A Midsummer Night's Dream

In September, 1662, the diarist Samuel Pepys dined and then went to the the King's Theatre, "where we saw 'Midsummer Night's Dream,' which I had never seen before, nor shall ever again, for it is the most insipid ridiculous play that ever I saw in my life." The performance was not a total waste, however, for Pepys did see "some good dancing and some handsome women," but, he adds, that was "all my pleasure." The editor of the Diary, Henry Wheatley, adds in a note that "this seems to be the only mention of the acting of Shakespeare's play at this time, and it does not appear to have been a favourite" (I, 483). Wheatley is correct, for the play as it was written was seldom performed during the Restoration and never performed in the eighteenth-century; instead, it had been adapted many times as a backdrop for opera and spectacle.

No matter when performed, or by whom, or with what text, A Midsummer Night's Dream was a favorite vehicle for spectacular staging, especially the last act, which was treated much like a pantomime transformation scene. Both this play and The Tempest were the chief Shakespearean beneficiaries, if that is the right word, of the rage for fairies on the stage and in art which was one of the more picturesque phenomena of popular culture in the 1840s. . . . Most Midsummer Night's Dream pictures therefore were realizations in paint of the play's poetic imagery, its fairy and comic characters, and its never-never-land setting in a moonlit glade . . . . they were compounds of all that went to make up the early Victorian notion of the fanciful--lush arboreal landscape, moonlight, fireflies, the flora and fauna of the woods from a rich variety of flowers to capacious toadstools, assorted hovering or reveling fairies and elves. (Altick 264)

To call some of these seventeenth and eighteenth-century productions of A Midsummer Night's Dream "adaptations" stretches the truth; "dismemberments" might better describe them.
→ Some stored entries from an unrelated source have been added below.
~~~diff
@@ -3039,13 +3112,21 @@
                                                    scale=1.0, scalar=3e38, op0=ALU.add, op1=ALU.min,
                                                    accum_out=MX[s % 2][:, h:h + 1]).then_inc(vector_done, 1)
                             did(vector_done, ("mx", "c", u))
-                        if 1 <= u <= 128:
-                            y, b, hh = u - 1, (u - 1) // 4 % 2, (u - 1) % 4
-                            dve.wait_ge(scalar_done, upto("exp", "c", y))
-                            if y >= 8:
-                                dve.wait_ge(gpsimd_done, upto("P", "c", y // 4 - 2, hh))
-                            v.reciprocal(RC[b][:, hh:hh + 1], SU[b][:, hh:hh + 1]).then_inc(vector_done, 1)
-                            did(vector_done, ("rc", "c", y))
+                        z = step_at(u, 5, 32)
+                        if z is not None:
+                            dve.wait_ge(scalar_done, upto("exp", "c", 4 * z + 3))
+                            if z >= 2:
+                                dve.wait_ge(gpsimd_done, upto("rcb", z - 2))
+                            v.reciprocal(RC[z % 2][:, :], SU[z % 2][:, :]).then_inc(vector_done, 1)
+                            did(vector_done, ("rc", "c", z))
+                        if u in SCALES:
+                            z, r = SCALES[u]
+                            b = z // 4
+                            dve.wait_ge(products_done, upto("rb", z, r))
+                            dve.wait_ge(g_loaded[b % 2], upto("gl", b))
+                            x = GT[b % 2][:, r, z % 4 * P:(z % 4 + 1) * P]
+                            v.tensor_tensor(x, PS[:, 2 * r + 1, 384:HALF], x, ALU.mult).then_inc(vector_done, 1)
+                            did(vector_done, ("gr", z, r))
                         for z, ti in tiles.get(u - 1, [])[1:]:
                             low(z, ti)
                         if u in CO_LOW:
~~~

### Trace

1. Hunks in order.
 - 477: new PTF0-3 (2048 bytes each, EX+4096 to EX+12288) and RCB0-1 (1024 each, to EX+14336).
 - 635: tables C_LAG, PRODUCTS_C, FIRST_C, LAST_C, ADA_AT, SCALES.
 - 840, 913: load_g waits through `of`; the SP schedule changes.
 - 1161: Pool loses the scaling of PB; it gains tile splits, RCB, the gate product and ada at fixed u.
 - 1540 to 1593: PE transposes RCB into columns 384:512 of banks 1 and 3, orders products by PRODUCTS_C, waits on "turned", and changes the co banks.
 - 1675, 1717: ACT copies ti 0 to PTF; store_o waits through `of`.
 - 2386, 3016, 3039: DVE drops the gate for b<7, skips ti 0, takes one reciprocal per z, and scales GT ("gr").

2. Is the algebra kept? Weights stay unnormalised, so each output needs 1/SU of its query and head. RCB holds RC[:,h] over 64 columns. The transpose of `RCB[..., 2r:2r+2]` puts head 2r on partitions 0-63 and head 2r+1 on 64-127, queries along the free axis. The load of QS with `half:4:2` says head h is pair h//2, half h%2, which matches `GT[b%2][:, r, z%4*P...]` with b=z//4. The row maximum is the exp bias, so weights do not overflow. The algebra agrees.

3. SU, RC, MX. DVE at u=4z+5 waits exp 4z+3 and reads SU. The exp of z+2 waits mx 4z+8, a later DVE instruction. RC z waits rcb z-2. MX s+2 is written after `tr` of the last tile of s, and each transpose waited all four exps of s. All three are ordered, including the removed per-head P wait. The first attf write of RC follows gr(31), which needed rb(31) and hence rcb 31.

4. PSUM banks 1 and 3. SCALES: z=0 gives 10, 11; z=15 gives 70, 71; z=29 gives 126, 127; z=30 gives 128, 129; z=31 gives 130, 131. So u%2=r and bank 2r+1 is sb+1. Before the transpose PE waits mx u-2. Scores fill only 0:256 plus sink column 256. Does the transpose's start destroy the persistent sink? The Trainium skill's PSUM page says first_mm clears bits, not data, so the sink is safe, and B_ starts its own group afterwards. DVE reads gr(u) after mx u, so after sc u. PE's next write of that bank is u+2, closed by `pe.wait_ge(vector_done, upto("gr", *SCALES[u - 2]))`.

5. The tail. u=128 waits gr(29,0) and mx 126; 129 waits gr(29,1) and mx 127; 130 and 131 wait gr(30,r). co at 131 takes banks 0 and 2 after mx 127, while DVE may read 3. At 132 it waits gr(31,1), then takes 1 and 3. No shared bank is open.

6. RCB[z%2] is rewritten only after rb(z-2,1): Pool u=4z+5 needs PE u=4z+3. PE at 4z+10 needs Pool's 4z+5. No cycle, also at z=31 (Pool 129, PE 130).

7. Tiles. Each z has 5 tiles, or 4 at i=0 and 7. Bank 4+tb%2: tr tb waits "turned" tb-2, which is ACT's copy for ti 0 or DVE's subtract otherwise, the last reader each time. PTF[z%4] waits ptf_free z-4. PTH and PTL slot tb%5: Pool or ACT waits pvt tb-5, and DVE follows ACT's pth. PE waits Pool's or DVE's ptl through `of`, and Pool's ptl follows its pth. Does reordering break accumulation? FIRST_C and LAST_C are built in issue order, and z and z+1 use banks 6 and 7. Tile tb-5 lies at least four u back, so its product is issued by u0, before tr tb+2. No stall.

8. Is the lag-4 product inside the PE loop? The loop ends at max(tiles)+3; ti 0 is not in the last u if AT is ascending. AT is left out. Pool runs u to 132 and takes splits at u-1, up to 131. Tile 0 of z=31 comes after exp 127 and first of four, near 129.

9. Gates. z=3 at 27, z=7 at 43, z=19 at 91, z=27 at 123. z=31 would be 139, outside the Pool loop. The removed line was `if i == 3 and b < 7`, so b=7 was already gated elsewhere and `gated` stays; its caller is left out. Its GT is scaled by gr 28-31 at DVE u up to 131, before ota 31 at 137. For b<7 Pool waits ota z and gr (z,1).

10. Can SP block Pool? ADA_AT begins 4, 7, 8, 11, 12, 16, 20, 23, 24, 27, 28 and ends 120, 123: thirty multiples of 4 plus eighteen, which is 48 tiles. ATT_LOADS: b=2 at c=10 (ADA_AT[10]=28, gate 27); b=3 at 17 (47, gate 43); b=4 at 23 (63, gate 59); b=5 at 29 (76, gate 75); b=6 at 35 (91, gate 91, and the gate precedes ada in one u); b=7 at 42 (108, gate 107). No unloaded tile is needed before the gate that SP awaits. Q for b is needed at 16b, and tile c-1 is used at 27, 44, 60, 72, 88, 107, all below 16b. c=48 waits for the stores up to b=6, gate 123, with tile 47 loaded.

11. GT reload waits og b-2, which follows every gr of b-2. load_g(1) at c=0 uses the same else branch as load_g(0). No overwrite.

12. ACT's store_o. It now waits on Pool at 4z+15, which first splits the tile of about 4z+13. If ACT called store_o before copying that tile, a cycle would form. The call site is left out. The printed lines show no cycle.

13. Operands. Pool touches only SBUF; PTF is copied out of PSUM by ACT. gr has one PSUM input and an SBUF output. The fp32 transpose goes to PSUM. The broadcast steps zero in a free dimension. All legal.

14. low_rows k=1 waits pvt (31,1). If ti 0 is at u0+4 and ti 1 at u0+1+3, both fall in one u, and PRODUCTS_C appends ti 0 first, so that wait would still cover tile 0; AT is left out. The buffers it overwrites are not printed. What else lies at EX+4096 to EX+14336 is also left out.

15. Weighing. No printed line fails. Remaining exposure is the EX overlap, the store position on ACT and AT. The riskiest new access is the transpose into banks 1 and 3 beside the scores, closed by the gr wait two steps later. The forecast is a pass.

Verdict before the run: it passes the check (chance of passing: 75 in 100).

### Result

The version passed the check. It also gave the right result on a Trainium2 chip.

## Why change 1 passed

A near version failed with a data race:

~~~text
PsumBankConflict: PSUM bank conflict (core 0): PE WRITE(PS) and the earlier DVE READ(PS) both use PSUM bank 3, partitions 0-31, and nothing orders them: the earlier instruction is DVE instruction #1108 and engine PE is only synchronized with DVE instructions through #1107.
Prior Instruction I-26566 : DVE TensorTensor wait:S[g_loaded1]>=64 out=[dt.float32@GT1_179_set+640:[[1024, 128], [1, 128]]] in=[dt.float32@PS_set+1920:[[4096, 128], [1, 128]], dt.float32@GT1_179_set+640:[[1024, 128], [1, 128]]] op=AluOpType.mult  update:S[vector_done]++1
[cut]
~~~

An early version of the play cut everything but the rehearsal and the performance of Pyramus and Thisbe by the rustics; the play was called The Merry Conceited Humours of Bottom the Weaver (1661). At the other extreme, the operatic versions of the play omitted the rustics altogether and dealt primarily with the lovers and fairies, but with severely edited texts. The Fairy Queen (1692), with music by Henry Purcell, cuts many of the lines of Shakespeare's play and adds numerous songs and dances; the fifth act, for example, has one spectacle with Chinese dancers and another with a dance performed by monkeys.
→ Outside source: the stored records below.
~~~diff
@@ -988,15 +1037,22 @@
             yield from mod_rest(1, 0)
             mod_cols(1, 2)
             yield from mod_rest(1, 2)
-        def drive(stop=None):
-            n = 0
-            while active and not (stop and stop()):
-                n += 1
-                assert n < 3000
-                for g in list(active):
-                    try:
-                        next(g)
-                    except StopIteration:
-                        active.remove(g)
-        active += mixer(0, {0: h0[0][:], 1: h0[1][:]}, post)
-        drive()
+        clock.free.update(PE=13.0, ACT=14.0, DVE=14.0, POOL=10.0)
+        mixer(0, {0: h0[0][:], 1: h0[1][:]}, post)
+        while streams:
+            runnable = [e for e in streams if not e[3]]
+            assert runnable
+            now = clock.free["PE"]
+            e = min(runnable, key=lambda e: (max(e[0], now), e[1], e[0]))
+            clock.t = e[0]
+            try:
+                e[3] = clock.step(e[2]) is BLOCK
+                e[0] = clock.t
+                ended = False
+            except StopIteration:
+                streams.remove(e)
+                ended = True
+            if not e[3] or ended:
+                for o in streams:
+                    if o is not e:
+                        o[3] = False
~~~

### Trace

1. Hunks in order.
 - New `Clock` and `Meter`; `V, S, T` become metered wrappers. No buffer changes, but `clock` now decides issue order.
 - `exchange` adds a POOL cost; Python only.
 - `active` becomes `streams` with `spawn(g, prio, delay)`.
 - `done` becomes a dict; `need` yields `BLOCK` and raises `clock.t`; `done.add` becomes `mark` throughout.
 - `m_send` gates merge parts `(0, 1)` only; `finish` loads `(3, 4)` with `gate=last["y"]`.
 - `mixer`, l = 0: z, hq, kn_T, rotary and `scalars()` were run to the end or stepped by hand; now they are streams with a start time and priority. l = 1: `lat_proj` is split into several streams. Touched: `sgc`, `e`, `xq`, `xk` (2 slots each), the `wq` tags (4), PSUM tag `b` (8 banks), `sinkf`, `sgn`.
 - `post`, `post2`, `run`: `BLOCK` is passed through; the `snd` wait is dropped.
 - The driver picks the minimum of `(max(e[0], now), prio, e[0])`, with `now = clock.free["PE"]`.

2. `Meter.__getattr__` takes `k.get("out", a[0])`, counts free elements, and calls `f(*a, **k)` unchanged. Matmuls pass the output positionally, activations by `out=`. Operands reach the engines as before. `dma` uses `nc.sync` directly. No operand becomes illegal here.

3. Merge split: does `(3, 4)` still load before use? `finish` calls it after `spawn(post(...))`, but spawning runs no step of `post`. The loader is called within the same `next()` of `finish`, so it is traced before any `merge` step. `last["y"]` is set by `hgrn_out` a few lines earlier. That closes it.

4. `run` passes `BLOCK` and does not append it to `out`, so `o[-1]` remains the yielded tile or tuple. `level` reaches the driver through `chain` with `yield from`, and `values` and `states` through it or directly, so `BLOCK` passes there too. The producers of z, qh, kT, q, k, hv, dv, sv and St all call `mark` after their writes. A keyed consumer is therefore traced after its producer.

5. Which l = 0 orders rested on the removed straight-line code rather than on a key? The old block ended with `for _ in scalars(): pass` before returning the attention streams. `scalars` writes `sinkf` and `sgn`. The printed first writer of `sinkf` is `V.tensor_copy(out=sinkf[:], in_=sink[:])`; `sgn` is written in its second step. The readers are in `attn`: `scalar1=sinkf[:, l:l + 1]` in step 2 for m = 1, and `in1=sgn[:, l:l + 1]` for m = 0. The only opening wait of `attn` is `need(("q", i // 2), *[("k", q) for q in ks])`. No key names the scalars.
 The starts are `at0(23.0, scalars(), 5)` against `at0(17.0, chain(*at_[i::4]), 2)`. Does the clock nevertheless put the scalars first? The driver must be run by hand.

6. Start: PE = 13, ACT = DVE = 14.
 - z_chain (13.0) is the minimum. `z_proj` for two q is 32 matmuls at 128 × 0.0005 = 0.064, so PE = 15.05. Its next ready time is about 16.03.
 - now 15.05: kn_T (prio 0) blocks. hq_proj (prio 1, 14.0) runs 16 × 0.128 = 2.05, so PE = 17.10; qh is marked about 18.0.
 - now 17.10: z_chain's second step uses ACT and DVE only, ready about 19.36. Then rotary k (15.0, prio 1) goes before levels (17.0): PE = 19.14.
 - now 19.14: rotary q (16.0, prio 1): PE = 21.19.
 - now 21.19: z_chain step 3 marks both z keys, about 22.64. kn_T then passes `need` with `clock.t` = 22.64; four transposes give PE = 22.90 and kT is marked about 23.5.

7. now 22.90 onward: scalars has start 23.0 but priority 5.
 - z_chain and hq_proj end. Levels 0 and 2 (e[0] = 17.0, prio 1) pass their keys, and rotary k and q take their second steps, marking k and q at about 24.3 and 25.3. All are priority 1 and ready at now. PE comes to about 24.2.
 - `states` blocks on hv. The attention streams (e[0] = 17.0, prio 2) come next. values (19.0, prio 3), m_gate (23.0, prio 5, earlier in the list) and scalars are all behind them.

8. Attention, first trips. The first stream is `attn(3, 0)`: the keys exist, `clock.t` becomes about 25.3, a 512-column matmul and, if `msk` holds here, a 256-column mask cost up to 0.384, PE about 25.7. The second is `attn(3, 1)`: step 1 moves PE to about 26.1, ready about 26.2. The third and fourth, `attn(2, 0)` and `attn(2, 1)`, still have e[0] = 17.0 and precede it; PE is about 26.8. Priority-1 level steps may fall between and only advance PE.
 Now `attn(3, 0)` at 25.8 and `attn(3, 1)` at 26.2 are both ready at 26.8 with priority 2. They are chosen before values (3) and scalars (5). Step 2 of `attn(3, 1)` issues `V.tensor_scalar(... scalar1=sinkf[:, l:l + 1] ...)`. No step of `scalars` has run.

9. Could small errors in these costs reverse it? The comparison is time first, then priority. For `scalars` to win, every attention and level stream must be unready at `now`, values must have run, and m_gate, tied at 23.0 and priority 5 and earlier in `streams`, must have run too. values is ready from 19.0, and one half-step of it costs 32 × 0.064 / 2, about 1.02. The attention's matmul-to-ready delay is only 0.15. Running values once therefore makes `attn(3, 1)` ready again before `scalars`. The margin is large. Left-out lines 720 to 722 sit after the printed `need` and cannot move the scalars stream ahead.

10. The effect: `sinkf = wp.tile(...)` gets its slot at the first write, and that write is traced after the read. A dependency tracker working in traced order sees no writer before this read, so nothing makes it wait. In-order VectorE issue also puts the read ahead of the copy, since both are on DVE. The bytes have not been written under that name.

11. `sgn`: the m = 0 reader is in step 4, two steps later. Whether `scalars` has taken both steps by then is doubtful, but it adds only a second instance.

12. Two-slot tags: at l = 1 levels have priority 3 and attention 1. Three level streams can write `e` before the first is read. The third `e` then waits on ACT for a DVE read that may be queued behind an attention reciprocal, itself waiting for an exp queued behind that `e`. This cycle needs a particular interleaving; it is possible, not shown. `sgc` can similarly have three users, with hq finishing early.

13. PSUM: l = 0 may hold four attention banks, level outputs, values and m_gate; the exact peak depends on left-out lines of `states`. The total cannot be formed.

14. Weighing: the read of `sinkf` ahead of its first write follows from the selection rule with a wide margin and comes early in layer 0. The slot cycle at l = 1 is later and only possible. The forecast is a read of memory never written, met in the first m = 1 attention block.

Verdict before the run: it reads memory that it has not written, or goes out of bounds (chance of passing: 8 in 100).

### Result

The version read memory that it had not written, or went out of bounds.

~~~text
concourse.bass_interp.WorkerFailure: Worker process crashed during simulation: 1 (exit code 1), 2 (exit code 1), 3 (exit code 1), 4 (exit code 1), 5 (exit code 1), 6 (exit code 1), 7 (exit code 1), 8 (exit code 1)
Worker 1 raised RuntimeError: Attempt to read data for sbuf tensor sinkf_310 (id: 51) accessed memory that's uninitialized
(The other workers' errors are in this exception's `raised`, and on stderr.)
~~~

The list of paintings below deal only with the fairy world and their king and queen, Oberon and Titania. Until A Midsummer Night's Dream was restored to the stage as Shakespeare wrote it, the painters had little to draw upon besides their imaginations and the richly inventive operatic spectacles and these dealt primarily with the supernatural aspects of the play; the painters' realizations of the play were understandably no less extravagant than their sources, and the canvasses teem with activity, peopled with fantastic elves, fairies, sprites, goblins and pixies. As bizarre as Richard Dadd's The Fairy Feller's Master-Stroke may seem to us, it reflects, along with fairy paintings by artists like Robert Huskisson, Daniel Maclise and Joseph Noel Paton, the nineteenth-century taste for a romantic, fairy and elf-ridden A Midsummer Night's Dream.

These observations lead us to an interesting question about the stage-history of A Midsummer Night's Dream. As a critic and literary historian, I would assume that various productions of the comedy inspired the artists, but just the opposite may be true. The play as Shakespeare wrote it was not popular and had no stage tradition for the artists to draw on before its revival in the 1840's. Was it, then, the widespread enthusiasm for the genre of fairy painting that led to the restoration of the play to the stage? Would the play, restored to its original form and severed from the operatic and burlesque adaptations, have had to wait until our century for a staging faithful to its Shakespearean source if it had not been for what Altick calls "the rage for fairies on the stage and in art" in the early nineteenth century?